Experimental Research on Flow Instability Mechanism of a Highly Loaded Axial Compressor

Abstract

Abstract The performance and stable operating range of compressors are critical for the efficient operation of various turbomachinery systems. To reveal the flow instability mechanism of a high-speed and high-loaded compressor, a systematic experimental study on a 1.5-stage high-loaded compressor was conducted in this paper. First, the aerodynamic design and aerodynamic performance evaluation of the compressor were carried out. At 100% corrected speed, the measured choked flowrate, peak efficiency, and stall margin were 4.59 kg/s, 87.1% and 17.5%, respectively.
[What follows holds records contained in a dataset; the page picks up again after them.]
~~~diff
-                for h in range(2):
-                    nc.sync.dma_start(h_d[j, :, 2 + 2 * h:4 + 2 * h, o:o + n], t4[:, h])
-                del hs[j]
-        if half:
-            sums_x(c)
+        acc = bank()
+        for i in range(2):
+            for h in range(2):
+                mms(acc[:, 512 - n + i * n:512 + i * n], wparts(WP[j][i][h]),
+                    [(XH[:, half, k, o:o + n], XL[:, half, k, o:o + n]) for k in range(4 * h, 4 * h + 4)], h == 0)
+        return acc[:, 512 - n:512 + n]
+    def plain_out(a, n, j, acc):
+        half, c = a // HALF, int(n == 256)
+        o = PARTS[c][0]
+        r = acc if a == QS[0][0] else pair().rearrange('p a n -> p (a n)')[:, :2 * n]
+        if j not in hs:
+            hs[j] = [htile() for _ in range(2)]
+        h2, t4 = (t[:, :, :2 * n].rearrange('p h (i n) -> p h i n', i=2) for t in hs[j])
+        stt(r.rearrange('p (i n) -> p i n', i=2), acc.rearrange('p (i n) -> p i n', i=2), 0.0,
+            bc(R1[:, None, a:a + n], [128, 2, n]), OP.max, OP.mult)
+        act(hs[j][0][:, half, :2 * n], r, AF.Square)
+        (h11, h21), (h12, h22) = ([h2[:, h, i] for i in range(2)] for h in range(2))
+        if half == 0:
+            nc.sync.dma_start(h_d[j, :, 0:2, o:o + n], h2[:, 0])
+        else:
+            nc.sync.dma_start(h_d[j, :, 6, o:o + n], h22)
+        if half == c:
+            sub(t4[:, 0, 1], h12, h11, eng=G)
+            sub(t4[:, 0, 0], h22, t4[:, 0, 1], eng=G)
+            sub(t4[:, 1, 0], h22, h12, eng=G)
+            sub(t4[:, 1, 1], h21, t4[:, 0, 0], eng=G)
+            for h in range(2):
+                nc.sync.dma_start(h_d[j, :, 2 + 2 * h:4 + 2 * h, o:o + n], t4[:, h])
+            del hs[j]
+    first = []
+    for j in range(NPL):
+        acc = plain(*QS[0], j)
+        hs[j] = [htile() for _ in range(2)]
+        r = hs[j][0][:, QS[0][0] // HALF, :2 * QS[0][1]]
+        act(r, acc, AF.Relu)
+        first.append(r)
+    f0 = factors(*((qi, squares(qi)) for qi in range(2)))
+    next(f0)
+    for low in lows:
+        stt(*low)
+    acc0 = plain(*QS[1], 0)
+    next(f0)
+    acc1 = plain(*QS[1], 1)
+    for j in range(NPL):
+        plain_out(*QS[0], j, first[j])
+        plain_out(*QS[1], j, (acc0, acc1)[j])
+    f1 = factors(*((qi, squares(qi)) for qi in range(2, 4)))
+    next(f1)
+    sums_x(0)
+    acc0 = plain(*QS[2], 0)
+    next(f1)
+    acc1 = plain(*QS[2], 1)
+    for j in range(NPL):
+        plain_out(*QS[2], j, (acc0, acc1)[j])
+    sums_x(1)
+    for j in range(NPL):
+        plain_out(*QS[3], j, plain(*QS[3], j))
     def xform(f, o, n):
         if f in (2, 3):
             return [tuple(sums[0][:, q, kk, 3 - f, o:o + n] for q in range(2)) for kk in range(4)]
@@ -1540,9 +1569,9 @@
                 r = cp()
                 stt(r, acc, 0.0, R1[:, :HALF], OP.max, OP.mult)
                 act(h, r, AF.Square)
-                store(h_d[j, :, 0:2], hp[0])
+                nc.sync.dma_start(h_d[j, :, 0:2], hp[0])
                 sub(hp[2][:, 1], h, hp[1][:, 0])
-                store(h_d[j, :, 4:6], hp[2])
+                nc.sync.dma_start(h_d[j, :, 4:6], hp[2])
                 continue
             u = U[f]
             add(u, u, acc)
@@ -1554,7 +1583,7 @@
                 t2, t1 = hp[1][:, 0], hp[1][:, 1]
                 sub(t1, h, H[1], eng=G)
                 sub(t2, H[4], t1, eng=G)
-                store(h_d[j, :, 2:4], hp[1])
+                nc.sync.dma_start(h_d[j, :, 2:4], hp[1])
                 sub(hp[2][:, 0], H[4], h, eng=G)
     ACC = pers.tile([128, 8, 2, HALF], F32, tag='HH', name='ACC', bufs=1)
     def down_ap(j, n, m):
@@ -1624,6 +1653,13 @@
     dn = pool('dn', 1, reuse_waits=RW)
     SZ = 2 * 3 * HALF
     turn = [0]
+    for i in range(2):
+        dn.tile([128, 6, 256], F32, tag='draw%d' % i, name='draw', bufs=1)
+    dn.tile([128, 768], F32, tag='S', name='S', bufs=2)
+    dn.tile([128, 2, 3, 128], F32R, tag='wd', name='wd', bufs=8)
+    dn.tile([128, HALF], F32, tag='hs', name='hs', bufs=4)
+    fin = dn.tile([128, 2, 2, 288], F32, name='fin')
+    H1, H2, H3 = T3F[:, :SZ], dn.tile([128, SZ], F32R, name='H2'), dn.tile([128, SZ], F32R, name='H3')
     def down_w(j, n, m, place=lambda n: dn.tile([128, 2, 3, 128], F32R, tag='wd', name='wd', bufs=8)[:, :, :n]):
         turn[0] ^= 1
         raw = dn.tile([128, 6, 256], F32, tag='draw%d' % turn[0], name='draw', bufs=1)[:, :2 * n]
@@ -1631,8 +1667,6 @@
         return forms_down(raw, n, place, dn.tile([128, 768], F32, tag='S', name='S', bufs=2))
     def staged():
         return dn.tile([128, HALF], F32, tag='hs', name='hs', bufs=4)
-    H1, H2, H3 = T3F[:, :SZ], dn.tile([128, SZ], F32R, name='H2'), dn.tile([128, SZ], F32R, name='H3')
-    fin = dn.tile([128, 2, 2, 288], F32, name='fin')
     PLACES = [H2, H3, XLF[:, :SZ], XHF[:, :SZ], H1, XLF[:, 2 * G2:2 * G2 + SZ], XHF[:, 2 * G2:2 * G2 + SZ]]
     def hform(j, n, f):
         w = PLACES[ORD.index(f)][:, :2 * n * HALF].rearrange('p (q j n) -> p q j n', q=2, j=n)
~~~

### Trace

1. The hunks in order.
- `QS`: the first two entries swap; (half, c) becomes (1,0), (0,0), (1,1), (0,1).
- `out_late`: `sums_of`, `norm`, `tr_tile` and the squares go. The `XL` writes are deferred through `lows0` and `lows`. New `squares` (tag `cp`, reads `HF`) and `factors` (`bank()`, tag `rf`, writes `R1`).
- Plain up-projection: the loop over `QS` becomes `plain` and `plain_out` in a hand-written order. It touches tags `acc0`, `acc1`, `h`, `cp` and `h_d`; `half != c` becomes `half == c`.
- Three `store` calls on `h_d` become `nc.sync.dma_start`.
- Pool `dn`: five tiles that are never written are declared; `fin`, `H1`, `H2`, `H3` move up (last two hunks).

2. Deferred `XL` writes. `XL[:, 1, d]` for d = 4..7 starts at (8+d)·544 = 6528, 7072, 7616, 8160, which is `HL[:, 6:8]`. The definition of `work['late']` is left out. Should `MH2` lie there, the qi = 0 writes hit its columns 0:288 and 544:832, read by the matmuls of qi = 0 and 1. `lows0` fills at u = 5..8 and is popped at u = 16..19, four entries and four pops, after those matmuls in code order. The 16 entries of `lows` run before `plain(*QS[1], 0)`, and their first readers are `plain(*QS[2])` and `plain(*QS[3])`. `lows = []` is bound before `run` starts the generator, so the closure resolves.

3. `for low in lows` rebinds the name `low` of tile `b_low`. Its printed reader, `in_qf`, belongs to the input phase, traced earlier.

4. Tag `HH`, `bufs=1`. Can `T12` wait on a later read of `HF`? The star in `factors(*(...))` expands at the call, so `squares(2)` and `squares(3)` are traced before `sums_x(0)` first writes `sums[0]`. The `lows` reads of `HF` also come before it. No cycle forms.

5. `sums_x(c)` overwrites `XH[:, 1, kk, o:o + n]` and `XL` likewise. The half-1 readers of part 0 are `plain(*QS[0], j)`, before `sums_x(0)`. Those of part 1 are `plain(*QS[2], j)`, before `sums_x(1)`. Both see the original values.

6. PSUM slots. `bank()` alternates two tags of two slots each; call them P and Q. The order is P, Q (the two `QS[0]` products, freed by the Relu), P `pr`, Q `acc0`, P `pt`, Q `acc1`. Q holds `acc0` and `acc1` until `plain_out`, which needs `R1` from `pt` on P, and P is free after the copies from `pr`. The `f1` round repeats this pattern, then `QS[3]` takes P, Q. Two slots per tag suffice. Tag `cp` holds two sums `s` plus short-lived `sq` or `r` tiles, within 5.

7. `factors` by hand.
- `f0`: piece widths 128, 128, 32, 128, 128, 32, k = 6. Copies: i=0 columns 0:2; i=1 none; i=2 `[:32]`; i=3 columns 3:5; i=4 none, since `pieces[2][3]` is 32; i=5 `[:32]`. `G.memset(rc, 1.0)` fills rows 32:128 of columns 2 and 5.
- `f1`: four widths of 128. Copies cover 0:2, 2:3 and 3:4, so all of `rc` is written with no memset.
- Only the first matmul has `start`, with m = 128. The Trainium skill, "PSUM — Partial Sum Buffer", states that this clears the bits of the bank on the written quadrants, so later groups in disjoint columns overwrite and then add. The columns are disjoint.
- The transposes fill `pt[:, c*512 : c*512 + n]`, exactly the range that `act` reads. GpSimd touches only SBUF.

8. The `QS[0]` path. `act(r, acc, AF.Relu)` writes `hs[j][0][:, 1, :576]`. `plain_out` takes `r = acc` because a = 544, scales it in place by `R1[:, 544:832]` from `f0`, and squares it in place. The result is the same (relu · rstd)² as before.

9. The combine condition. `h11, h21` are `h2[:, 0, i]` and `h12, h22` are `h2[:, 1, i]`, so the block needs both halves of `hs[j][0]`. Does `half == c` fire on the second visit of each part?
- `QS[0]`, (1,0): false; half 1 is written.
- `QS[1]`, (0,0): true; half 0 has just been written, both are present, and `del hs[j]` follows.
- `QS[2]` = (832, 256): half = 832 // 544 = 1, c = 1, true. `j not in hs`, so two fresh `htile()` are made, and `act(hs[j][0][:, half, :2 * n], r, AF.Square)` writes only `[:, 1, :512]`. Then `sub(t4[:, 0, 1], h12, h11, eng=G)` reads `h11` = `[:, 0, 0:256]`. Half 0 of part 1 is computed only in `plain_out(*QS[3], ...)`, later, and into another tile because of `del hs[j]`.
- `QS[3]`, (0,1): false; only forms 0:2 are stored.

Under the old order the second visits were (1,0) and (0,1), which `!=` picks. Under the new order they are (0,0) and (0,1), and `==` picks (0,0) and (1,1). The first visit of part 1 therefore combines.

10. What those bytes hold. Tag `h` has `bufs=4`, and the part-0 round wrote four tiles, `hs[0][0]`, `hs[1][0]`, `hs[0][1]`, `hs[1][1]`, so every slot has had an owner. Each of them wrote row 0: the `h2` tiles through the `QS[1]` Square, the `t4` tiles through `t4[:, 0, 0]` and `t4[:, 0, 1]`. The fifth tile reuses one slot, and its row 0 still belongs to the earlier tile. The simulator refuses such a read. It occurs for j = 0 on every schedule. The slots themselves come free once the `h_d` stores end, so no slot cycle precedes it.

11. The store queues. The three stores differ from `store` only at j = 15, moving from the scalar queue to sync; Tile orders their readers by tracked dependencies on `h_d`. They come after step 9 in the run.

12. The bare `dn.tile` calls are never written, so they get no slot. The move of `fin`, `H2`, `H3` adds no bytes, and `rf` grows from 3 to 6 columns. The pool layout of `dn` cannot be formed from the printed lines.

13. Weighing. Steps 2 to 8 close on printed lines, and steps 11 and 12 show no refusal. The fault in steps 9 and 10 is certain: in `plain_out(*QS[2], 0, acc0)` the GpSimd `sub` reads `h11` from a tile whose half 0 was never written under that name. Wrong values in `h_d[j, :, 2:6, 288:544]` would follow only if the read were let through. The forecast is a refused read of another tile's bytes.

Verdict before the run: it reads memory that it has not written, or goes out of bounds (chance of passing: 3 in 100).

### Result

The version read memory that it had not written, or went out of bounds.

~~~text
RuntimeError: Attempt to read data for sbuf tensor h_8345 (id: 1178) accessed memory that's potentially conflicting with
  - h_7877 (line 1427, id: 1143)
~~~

Second, the flow instability mechanism of the highly loaded compressor at different corrected speeds was clarified through the experiments. At 50% corrected speed, the compressor rotor developed from a spike-wave stall precursor to a rotating stall; at 70% corrected speed, the compressor developed directly from a spike-wave precursor to surge; at 90% corrected speed, the compressor has undergone the process of modal wave precursor, spike-wave precursor, and surge. Further, at 70% and 90% corrected speed, a classic surge occurred with surge frequencies of 11.91 Hz and 9.59 Hz, respectively. Through the analysis of short-time power spectrum maximum amplitude, the warning time for the surge was 6.7 ms and 15.6 ms, respectively. Finally, as the compressor throttles to stall/surge conditions, the degree of fluctuation of the autocorrelation coefficient and cross-correlation coefficient increases.